Funded through the license fees of some 60 operating marijuana cultivators and seven dispensaries, the fund was established to offer financial assistance and business guidance to qualified social equity applicants wanting to get into the marijuana industry. (The fund currently stands at about $1.1 million.)
What qualifications will be necessary for applicants to receive state financial assistance? How much could each applicant receive?
“The details of the future program are still being crafted and reviewed and are not yet ready to be shared publicly,” Matthew Touchette, spokesman for the Department of Business Regulation, said in an email.
The Cannabis Control Commission “is actively engaged in efforts to create and establish the details of Rhode Island’s social equity program, including hosting several public listening sessions, meeting with stakeholders, and learning from programs established in other states. “
The commission “aims” to complete its work by year’s end, said Touchette.
More: RI’s first pot co-op hopes to light the way toward social equity for cannabis businesses
Bill would put more money into the still untapped social equity fund
Meanwhile, there is concern among social equity advocates that the social equity fund won’t be big enough for everyone it is intended to support, considering, they say, that the cost for each social equity applicant to get a business off the ground could exceed $1 million.
State Rep.

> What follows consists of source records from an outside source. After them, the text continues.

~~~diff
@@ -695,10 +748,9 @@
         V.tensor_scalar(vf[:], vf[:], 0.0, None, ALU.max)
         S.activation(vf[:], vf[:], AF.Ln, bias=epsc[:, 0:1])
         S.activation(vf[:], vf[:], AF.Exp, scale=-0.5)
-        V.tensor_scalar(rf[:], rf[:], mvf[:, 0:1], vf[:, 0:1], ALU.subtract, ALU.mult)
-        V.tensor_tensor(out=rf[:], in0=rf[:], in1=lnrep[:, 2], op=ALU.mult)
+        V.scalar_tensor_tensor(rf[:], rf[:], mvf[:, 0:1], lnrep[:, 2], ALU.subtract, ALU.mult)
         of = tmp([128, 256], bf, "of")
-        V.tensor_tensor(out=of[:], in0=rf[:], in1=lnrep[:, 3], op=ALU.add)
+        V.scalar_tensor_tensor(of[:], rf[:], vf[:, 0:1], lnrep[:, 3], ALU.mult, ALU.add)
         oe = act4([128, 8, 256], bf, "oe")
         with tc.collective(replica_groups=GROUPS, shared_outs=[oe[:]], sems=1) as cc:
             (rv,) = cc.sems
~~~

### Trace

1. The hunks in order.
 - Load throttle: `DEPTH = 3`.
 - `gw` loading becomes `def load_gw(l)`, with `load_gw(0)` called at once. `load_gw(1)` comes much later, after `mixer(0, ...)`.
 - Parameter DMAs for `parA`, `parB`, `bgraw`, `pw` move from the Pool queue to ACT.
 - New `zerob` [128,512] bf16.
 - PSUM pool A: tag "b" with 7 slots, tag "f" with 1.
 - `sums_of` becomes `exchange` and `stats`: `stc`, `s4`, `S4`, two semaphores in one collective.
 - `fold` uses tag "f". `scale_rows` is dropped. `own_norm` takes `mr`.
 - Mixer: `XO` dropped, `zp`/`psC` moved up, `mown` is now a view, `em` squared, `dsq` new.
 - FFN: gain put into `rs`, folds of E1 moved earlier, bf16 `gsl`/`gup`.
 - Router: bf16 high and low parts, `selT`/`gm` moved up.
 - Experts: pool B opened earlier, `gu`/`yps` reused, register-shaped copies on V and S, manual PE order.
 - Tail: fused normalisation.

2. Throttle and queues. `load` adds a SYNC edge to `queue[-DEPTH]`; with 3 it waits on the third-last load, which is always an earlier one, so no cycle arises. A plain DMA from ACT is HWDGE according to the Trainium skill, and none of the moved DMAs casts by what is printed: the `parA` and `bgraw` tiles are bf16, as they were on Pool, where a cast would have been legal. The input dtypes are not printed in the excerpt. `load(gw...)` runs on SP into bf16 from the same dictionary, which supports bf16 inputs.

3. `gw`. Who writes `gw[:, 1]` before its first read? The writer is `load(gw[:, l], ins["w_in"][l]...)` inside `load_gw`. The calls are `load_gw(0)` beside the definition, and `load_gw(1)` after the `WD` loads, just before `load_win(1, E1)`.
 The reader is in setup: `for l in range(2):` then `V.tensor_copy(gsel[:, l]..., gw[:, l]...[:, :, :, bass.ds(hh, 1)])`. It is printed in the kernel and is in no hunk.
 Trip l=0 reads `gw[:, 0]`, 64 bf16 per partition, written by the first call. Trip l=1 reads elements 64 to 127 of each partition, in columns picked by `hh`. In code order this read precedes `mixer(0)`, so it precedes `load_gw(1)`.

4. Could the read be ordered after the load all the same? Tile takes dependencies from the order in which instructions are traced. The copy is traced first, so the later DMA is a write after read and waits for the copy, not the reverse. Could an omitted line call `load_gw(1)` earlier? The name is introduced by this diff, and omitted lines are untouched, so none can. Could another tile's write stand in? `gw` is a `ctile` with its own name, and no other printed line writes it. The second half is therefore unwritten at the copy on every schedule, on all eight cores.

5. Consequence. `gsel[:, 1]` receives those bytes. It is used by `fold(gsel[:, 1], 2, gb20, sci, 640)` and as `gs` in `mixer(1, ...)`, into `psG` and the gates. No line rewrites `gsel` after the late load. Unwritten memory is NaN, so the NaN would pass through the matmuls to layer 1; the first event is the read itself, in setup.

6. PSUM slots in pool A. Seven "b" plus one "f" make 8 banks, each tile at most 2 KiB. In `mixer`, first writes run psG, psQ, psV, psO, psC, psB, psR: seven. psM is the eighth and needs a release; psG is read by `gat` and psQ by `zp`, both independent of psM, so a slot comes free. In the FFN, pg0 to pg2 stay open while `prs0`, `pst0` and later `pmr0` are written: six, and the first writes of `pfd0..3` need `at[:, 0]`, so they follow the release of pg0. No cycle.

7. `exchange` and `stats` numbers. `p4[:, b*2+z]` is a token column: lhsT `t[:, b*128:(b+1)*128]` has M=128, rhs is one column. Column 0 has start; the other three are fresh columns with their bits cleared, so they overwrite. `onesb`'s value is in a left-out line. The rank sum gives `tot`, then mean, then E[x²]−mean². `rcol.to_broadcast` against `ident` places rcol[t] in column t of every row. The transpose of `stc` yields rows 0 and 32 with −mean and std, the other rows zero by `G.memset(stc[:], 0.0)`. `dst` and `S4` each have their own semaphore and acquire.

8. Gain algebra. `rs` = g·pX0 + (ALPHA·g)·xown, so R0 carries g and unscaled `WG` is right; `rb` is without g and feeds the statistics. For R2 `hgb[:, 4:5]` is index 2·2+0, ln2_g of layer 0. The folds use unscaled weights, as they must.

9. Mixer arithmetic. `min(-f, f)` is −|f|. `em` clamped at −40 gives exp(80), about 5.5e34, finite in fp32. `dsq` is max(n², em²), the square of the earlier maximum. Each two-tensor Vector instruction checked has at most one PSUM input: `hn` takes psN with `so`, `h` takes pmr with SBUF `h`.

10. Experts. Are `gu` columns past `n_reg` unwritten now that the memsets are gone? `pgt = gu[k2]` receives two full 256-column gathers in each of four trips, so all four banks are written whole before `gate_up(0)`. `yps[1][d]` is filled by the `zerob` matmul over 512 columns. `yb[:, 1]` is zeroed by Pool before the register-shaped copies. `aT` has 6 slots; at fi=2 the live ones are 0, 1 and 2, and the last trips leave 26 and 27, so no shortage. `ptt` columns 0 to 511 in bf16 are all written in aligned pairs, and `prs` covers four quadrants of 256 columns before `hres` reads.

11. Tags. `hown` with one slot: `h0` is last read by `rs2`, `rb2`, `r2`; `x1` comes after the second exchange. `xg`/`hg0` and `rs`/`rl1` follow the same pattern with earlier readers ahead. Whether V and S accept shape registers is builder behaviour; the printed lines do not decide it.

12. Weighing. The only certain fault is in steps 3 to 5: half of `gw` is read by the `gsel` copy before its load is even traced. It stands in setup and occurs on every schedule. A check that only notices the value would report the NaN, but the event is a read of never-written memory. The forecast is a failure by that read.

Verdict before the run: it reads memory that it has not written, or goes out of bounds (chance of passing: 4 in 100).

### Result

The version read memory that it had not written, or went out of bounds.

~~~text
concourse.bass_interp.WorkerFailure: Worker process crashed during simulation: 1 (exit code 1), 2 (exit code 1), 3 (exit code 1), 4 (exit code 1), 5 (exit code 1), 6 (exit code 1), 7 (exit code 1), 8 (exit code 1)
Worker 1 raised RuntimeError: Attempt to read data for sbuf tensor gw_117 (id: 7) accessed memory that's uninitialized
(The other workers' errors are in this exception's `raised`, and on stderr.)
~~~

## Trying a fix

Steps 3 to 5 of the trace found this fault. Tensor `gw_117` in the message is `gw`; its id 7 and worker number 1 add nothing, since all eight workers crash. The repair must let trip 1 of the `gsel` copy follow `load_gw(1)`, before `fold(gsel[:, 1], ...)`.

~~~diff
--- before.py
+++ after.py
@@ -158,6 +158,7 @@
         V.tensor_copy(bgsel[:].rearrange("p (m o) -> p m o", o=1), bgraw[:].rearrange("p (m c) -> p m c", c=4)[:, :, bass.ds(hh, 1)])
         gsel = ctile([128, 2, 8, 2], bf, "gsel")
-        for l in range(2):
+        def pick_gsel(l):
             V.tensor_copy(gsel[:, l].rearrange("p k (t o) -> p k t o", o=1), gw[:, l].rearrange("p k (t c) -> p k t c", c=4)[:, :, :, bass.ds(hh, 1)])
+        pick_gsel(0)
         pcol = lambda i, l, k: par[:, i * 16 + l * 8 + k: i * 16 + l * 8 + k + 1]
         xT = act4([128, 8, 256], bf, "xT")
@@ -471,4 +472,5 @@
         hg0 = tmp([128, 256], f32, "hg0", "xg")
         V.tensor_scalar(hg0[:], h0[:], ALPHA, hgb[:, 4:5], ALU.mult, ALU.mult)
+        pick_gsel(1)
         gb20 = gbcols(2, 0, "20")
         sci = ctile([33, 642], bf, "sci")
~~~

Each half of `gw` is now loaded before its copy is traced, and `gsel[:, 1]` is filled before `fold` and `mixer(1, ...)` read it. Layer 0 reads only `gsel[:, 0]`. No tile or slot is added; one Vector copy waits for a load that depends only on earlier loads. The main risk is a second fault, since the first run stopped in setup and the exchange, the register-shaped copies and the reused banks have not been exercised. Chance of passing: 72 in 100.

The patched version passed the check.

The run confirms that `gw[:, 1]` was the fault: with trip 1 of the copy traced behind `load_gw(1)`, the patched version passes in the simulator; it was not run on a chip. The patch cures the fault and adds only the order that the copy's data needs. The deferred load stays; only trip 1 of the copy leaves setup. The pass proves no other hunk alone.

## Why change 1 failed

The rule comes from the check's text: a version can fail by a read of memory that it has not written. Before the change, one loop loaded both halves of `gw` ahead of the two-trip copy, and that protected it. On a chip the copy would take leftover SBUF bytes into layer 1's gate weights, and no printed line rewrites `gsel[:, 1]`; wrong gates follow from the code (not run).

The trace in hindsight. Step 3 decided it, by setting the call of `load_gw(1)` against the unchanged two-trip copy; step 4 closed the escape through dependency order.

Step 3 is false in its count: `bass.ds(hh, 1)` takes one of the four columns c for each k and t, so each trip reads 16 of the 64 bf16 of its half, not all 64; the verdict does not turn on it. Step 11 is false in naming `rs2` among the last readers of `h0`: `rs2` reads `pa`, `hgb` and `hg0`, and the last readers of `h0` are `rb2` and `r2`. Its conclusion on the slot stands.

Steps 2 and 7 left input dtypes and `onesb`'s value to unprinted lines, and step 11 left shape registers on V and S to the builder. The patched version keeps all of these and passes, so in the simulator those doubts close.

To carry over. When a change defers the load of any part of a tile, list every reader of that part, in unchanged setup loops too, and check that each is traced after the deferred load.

Leonela Felix is sponsoring a bill this legislative session (H7855) to create an additional revenue stream for the social equity fund to grow the pot of assistance.
The bill would redirect half of the state’s 10% excise tax now levied on recreational pot sales and distribute that money evenly between the social equity fund and a new fund earmarked for improvements in “disproportionate impacted areas,” like housing.
(In the first full year of recreational pot sales, from December 2022 through December 2023, recreational cannabis sales amounted to $77,655,420.)
The bill would also close a “loophole,” Felix says, that now exists in the current legalization law which potentially allows anyone with a lot of money who donates in some way to a disproportionately impacted area to qualify for a social equity license, reserved for a minority.
“As written right now, someone like [Amazon founder] Jeff Bezos could give to a disproportionate impacted area and qualify for a social equity license,” she says. “We want to make sure these licenses and these monies are really earmarked for the purposes they were intended.”
More than a year after legalization, no social equity rules yet
The 2022 Rhode Island Cannabis Act that legalized recreational marijuana gave the Cannabis Commission some guidance in getting the social equity program started.
It defines a social equity applicant as someone who “has been disproportionately impacted by criminal enforcement of marijuana laws, including individuals convicted of nonviolent marijuana offenses, immediate family members of individuals convicted of nonviolent marijuana offenses and individuals who have resided in disproportionately impacted areas for at least five of the last 10 years as determined by the commission after consultation with the cannabis advisory board.”
But the commission must still create guidelines to determine “how to assess which communities have been disproportionately impacted and how to assess if someone is a member of a community disproportionately impacted.”
It will all take time.
Much of the early guideline discussions are being hashed out by the Cannabis Commission’s 18-member advisory board.
Felix says “I’d rather they get things right than rush through the process and then we regret going too quickly. Because once we [award] a [retail] license, we won’t be able to, as I see it, just take it back.